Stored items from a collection
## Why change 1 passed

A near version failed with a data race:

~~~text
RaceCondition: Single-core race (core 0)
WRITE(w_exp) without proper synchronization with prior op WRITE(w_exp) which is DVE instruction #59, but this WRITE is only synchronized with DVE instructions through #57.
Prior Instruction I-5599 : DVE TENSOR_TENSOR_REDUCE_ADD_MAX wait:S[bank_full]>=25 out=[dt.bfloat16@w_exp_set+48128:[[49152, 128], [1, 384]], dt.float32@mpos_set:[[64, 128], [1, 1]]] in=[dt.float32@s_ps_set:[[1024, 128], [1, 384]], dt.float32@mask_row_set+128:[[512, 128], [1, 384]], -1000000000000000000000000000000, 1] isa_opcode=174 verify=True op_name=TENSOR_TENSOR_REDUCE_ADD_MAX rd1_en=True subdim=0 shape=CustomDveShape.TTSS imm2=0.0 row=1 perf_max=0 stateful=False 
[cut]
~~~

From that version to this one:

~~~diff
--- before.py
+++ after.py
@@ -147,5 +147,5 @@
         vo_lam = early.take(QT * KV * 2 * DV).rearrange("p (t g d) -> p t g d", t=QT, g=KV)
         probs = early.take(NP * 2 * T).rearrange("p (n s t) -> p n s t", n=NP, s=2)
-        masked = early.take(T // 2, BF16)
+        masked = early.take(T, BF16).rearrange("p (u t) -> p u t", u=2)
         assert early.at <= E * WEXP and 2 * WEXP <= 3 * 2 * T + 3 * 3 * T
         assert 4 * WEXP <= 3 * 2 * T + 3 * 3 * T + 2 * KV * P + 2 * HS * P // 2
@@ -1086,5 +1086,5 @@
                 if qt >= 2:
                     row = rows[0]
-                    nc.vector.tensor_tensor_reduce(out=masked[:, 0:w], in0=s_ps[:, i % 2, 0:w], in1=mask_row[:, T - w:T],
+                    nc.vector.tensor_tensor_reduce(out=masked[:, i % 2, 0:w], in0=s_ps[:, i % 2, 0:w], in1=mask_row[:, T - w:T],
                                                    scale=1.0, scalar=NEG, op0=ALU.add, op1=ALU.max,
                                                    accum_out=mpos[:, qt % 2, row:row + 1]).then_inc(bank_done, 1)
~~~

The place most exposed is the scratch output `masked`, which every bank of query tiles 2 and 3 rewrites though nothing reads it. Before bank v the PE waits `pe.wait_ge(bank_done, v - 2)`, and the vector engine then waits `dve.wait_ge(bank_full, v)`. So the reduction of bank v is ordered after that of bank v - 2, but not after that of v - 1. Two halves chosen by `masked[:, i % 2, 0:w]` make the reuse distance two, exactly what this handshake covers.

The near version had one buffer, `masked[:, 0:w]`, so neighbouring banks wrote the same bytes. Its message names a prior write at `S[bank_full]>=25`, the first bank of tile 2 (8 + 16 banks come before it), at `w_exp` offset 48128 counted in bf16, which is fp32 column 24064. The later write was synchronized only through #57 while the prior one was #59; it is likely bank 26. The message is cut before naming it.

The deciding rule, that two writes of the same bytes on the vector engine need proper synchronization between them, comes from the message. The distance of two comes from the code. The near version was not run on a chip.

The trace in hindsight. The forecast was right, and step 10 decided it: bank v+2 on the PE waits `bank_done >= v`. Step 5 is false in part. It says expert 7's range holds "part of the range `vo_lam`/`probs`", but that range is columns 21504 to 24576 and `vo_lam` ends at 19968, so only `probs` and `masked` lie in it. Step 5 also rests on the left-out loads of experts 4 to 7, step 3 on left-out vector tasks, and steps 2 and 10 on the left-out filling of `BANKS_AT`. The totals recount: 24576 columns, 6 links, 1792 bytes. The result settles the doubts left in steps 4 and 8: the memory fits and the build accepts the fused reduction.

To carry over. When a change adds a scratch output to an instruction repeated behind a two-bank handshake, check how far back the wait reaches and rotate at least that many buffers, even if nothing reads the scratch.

*Task instructions*
Copy out each record from above, exactly.

*Answer for the task*
## Why change 1 passed

A near version failed with a data race:

~~~text
RaceCondition: Single-core race (core 0)
WRITE(w_exp) without proper synchronization with prior op WRITE(w_exp) which is DVE instruction #59, but this WRITE is only synchronized with DVE instructions through #57.
Prior Instruction I-5599 : DVE TENSOR_TENSOR_REDUCE_ADD_MAX wait:S[bank_full]>=25 out=[dt.bfloat16@w_exp_set+48128:[[49152, 128], [1, 384]], dt.float32@mpos_set:[[64, 128], [1, 1]]] in=[dt.float32@s_ps_set:[[1024, 128], [1, 384]], dt.float32@mask_row_set+128:[[512, 128], [1, 384]], -1000000000000000000000000000000, 1] isa_opcode=174 verify=True op_name=TENSOR_TENSOR_REDUCE_ADD_MAX rd1_en=True subdim=0 shape=CustomDveShape.TTSS imm2=0.0 row=1 perf_max=0 stateful=False 
[cut]
~~~

From that version to this one:

~~~diff
--- before.py
+++ after.py
@@ -147,5 +147,5 @@
         vo_lam = early.take(QT * KV * 2 * DV).rearrange("p (t g d) -> p t g d", t=QT, g=KV)
         probs = early.take(NP * 2 * T).rearrange("p (n s t) -> p n s t", n=NP, s=2)
-        masked = early.take(T // 2, BF16)
+        masked = early.take(T, BF16).rearrange("p (u t) -> p u t", u=2)
         assert early.at <= E * WEXP and 2 * WEXP <= 3 * 2 * T + 3 * 3 * T
         assert 4 * WEXP <= 3 * 2 * T + 3 * 3 * T + 2 * KV * P + 2 * HS * P // 2
@@ -1086,5 +1086,5 @@
                 if qt >= 2:
                     row = rows[0]
-                    nc.vector.tensor_tensor_reduce(out=masked[:, 0:w], in0=s_ps[:, i % 2, 0:w], in1=mask_row[:, T - w:T],
+                    nc.vector.tensor_tensor_reduce(out=masked[:, i % 2, 0:w], in0=s_ps[:, i % 2, 0:w], in1=mask_row[:, T - w:T],
                                                    scale=1.0, scalar=NEG, op0=ALU.add, op1=ALU.max,
                                                    accum_out=mpos[:, qt % 2, row:row + 1]).then_inc(bank_done, 1)
~~~

The place most exposed is the scratch output `masked`, which every bank of query tiles 2 and 3 rewrites though nothing reads it. Before bank v the PE waits `pe.wait_ge(bank_done, v - 2)`, and the vector engine then waits `dve.wait_ge(bank_full, v)`. So the reduction of bank v is ordered after that of bank v - 2, but not after that of v - 1. Two halves chosen by `masked[:, i % 2, 0:w]` make the reuse distance two, exactly what this handshake covers.

The near version had one buffer, `masked[:, 0:w]`, so neighbouring banks wrote the same bytes. Its message names a prior write at `S[bank_full]>=25`, the first bank of tile 2 (8 + 16 banks come before it), at `w_exp` offset 48128 counted in bf16, which is fp32 column 24064. The later write was synchronized only through #57 while the prior one was #59; it is likely bank 26. The message is cut before naming it.

The deciding rule, that two writes of the same bytes on the vector engine need proper synchronization between them, comes from the message. The distance of two comes from the code. The near version was not run on a chip.

The trace in hindsight. The forecast was right, and step 10 decided it: bank v+2 on the PE waits `bank_done >= v`. Step 5 is false in part. It says expert 7's range holds "part of the range `vo_lam`/`probs`", but that range is columns 21504 to 24576 and `vo_lam` ends at 19968, so only `probs` and `masked` lie in it. Step 5 also rests on the left-out loads of experts 4 to 7, step 3 on left-out vector tasks, and steps 2 and 10 on the left-out filling of `BANKS_AT`. The totals recount: 24576 columns, 6 links, 1792 bytes. The result settles the doubts left in steps 4 and 8: the memory fits and the build accepts the fused reduction.

To carry over. When a change adds a scratch output to an instruction repeated behind a two-bank handshake, check how far back the wait reaches and rotate at least that many buffers, even if nothing reads the scratch.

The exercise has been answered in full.